This alarm calculates the average time of iowait
through 10 minute interval periods. iowait
is the percentage of time where there has been at least one I/O request in progress while the CPU has been idle.
I/O -at a process level- is the use of the read and write services, such as reading data from a physical drive.
It's important to note that during the time a process waits on I/O, the system can schedule other processes, but iowait
is measured specifically while the CPU is idle.

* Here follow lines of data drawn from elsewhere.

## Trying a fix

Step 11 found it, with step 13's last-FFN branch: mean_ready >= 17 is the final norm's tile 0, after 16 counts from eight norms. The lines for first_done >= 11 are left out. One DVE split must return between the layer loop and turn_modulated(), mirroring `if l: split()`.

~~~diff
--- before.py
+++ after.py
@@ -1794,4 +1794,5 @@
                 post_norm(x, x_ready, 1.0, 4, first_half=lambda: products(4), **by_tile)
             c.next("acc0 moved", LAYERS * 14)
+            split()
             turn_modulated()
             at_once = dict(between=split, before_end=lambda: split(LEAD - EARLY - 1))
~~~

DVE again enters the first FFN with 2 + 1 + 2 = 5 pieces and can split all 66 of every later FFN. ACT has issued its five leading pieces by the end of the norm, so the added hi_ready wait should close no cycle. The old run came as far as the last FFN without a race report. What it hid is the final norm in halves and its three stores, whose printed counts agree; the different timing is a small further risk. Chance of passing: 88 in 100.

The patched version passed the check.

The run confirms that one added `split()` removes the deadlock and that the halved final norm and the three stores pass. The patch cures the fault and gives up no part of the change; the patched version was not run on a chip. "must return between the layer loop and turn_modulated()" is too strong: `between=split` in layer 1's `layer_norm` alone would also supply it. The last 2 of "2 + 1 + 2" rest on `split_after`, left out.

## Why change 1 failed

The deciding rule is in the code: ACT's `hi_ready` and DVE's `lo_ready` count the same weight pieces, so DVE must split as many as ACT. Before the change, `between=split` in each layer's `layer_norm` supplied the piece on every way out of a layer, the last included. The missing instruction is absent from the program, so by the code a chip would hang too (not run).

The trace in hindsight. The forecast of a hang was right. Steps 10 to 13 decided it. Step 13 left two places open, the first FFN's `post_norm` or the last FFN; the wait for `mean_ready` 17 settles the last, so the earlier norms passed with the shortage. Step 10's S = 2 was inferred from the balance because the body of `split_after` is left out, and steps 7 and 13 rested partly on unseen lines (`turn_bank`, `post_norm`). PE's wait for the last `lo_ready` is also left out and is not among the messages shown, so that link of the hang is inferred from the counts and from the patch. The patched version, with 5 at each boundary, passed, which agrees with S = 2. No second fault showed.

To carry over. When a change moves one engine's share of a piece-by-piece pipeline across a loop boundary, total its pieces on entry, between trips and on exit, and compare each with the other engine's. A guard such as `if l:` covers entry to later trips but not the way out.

A common example of when this alert might be triggered would be when your CPU requests some data and the device responsible for it can't deliver it fast enough. As a result the CPU (in the next clock interrupt) is idle, so you
encounter iowait
. If this persists for some time and the average from the metrics we gather exceeds the value that is being checked in the .conf
file, then the alert is raised because the CPU is being bottlenecked by your system’s disks.

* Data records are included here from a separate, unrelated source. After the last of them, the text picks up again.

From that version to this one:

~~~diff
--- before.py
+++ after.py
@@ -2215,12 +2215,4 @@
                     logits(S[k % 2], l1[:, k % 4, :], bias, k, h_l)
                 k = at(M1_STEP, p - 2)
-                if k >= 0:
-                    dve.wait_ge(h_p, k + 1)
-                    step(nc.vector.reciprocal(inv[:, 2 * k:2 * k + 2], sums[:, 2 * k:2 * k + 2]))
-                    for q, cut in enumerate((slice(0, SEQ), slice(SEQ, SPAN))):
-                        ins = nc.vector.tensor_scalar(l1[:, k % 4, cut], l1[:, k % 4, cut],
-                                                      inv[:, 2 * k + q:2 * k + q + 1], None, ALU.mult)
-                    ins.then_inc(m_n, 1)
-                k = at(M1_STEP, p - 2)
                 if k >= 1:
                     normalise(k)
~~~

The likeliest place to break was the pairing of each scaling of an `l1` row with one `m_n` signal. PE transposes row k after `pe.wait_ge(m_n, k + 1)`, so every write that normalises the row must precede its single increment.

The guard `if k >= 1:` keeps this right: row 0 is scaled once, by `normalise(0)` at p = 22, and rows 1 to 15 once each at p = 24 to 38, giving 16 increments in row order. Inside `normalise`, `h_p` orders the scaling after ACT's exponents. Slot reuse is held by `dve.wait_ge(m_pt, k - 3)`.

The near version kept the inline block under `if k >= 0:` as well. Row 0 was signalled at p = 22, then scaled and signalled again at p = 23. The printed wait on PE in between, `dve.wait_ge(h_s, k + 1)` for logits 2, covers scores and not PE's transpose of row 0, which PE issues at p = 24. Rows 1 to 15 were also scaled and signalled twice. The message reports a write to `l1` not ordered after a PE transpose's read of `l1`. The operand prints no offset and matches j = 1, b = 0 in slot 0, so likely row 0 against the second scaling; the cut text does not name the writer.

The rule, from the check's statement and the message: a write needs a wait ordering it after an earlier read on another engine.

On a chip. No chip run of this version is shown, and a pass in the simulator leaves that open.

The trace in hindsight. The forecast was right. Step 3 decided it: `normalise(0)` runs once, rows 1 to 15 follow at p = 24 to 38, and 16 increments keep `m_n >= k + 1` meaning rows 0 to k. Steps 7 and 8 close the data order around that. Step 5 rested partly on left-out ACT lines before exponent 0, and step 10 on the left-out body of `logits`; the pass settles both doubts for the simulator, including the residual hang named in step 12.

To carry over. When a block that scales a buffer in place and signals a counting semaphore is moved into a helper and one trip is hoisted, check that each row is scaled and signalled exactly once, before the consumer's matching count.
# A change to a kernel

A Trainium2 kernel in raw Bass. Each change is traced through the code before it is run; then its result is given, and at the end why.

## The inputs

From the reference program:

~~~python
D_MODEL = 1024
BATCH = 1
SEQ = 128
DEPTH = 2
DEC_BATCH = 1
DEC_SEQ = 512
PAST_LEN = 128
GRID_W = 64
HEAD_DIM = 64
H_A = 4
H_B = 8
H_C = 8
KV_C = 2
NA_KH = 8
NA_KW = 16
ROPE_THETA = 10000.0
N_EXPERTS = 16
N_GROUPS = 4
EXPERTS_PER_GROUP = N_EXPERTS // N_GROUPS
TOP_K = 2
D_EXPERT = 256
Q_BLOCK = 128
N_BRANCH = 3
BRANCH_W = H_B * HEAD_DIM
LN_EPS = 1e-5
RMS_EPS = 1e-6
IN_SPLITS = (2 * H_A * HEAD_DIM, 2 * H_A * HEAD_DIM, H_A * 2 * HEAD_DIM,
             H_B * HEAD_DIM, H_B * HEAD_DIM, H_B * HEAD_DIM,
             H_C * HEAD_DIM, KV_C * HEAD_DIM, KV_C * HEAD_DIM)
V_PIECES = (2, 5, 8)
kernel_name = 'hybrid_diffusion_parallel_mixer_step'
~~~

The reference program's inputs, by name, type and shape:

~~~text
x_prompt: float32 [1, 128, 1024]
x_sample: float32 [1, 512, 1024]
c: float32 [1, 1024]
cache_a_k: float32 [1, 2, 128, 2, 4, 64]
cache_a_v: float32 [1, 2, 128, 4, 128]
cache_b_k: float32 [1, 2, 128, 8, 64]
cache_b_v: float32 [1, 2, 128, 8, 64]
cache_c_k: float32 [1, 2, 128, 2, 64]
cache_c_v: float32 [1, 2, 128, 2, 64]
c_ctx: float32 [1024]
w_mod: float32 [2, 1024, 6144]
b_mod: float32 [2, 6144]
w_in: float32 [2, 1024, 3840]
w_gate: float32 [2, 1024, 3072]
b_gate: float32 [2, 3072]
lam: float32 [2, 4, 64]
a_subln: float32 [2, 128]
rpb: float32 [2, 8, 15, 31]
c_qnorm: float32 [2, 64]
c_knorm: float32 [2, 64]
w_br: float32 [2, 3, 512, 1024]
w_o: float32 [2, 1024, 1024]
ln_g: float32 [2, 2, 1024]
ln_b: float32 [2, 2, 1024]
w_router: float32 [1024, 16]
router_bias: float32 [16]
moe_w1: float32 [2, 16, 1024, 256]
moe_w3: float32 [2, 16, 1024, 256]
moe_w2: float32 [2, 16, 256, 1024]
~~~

Generally, this issue is caused by having slow hard drives that cannot keep up with the speed of your CPU. You can see the percentage of iowait
by going to your node on Netdata Cloud and clicking the iowait
dimension under the Total CPU Utilization chart.
vmstat
(or vmstat 1
, to set a delay between updates in seconds)The procs
column, shows the number of processes blocked waiting for I/O to complete.
After that, you can use ps
and specifically ps -eo s,user,cmd | grep ^[D]
to fetch the processes that their state code starts with D
which means uninterruptible sleep (usually IO).
It could be helpful to close any of the main consumer processes, but Netdata strongly suggests knowing exactly what processes you are closing and being certain that they are not necessary.
If you see that you don't have a lot of processes that you can terminate (or you need them for your workflow), then you would have to upgrade your system’s drives; if you have an HDD, upgrading to an SSD or an NVME drive would make a great impact on this metric.
In a database environment, you would want to optimize your operations. Check for potential inserts on large data sets, keeping in mind that write
operations take more time than read
. You should also search for
complex requests, like large joins and queries over a big data set. These can introduce iowait
and need to be optimized.